Masonry arch bridges, made of bricks and/or stones, constitute a major part of the road and railway network systems in Europe as well as Northeastern United States. For instance, in UK alone, there are over 40000 masonry arch bridges [1]. Although they were designed and built for less loading demand, most of them are still actively used in many countries. In this context, their structural assessment is essential to understand the reasons of existing damage conditions and provide necessary intervention plans.

In this study, a discontinuum approach, namely discrete element method (DEM), is used to find load carrying capacity and observe damage progression of two masonry arch structures, including an existing historical bridge. The primary goal is to simulate the three-dimensional (3D) structural behavior by considering the influence of backfill material. There are different methods with different levels of accuracy to analyze masonry arch bridges; such as MEXE method, limit state analysis and finite element method (FEM) based approaches [2]. In the present study, a mixed discrete-continuum approach is used into discontinuum analysis frame-work to investigate 3D masonry arch bridge behavior. The presented approach provides detailed response of each structural element and captures damage progression of the structure under given loading.

2 Background

Discrete element method, is a numerical technique to model mechanical interactions, between distinct blocks, or particles, by integrating differential equations of motions for each block either rigid or deformable. It may be denoted as discontinuum analysis which differentiates it from continuum methods by using interfaces (or contacts). This numerical technique fits the nature of masonry structures since they are composed of separate units with bed/head mortar joints [3, 4]. According to Cundall and Hart [5], discrete element code should provide several essential features: (i) simulating large displacements and rotations of discrete bodies and (ii) updating contacts and recognizing new ones automatically.

To simulate masonry arch structures a software providing 3D discrete element modeling environment, 3DEC developed by Itasca, is used.
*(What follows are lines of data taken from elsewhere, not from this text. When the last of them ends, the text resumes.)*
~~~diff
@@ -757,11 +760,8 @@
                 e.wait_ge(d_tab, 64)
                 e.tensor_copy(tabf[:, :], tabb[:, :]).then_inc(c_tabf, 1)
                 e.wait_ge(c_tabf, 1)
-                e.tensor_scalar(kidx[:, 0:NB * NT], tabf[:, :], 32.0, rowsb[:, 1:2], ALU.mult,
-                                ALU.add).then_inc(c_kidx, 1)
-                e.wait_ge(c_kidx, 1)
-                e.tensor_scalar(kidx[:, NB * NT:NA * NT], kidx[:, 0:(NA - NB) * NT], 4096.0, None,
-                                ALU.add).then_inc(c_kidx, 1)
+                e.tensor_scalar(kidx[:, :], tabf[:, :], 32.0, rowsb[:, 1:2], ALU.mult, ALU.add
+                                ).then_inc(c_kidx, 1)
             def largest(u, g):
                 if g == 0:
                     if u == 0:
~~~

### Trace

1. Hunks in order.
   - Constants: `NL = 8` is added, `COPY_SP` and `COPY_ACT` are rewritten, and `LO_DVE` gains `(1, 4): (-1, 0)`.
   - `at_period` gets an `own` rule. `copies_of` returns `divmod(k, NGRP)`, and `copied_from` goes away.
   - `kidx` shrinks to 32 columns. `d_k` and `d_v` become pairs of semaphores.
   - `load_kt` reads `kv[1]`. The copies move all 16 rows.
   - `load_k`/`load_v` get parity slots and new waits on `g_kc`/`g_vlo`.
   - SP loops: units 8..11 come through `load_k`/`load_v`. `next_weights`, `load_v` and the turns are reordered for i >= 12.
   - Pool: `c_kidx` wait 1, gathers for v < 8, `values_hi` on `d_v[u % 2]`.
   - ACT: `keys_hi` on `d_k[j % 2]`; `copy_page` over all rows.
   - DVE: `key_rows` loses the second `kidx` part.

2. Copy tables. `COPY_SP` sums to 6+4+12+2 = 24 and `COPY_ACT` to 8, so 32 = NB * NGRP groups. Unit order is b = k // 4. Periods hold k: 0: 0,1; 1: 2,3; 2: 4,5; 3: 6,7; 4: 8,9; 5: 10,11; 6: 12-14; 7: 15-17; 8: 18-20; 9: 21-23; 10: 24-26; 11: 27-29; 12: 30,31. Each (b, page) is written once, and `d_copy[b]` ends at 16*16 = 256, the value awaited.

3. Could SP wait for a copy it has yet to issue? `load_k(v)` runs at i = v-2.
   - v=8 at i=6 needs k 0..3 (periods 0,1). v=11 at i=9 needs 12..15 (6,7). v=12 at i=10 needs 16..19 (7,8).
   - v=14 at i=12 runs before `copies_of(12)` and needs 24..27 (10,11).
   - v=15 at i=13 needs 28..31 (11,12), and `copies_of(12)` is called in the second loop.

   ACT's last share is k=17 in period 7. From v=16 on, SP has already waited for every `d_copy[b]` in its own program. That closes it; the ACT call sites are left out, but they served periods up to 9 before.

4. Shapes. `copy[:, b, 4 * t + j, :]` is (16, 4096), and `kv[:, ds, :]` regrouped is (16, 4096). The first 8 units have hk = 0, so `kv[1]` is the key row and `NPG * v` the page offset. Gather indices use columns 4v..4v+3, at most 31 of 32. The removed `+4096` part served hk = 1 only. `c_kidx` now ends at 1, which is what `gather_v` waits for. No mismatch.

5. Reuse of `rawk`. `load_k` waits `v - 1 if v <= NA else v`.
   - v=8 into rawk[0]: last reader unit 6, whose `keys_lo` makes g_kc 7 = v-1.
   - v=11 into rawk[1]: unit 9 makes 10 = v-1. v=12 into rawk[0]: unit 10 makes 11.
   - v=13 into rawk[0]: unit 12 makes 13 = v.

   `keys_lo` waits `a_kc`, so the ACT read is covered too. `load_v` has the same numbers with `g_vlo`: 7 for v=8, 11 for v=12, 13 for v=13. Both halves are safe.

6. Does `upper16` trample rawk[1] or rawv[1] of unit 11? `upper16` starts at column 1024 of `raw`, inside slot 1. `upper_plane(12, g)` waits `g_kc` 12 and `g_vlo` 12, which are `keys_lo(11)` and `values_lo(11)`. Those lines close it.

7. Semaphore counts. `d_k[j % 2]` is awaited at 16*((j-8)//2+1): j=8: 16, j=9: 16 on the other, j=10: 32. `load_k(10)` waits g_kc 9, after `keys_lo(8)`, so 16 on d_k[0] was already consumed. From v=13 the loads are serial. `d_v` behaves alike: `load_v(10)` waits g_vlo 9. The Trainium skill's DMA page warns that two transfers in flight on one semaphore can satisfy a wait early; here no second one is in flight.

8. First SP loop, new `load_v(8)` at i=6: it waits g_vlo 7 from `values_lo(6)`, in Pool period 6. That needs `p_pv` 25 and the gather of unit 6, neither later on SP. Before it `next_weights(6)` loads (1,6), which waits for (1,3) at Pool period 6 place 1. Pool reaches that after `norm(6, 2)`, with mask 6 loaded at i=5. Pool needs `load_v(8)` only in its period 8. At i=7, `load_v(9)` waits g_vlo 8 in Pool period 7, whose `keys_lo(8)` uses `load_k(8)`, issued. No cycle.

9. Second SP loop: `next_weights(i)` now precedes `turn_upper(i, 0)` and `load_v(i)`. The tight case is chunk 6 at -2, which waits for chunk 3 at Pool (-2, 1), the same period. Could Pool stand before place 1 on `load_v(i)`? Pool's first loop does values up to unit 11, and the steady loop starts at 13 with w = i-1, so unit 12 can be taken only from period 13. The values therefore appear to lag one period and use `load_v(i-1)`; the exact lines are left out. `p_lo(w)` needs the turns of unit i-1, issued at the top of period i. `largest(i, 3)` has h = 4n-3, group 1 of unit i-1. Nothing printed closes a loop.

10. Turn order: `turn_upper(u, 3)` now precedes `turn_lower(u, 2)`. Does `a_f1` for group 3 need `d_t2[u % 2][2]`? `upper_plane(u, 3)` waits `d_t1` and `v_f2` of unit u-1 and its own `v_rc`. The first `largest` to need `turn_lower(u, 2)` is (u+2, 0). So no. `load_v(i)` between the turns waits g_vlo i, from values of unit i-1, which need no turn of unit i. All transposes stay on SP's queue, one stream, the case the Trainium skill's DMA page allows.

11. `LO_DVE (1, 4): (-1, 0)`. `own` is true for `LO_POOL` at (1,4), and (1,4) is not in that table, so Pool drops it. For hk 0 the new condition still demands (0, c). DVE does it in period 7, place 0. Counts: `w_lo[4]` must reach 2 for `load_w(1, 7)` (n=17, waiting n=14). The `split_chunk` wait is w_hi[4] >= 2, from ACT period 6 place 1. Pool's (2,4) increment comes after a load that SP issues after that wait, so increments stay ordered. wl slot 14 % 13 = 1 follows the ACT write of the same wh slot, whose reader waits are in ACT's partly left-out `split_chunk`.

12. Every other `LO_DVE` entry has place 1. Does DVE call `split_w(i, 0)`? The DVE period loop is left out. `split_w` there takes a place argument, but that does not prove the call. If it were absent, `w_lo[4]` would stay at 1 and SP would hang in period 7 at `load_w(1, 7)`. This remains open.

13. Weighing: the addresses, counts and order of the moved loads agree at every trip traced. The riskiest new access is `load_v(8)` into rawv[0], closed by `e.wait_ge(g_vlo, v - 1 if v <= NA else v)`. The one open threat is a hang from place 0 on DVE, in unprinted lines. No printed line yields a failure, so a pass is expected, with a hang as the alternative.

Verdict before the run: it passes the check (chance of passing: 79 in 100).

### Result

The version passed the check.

The skeleton of masonry arch structures (i.e. barrel and spandrel walls), is modeled by rigid blocks, having six degrees of freedom (three translational and three rotational) with soft-contact approach, allowing interpenetration between blocks depending on their finite normal and shear stiffnesses at the joints. This assumption provides a structural system composed of masonry units where the deformation is lumped on discontinuities (or joints). Further, backfill material, on the other hand, is modeled by a continuum deformable block, divided into tetrahedral finite element zones, based on the plasticity theory. To obtain accurate solutions for constant strain tetrahedral (CST) elements, the nodal mixed discretization technique is used, which is readily available in 3DEC [6].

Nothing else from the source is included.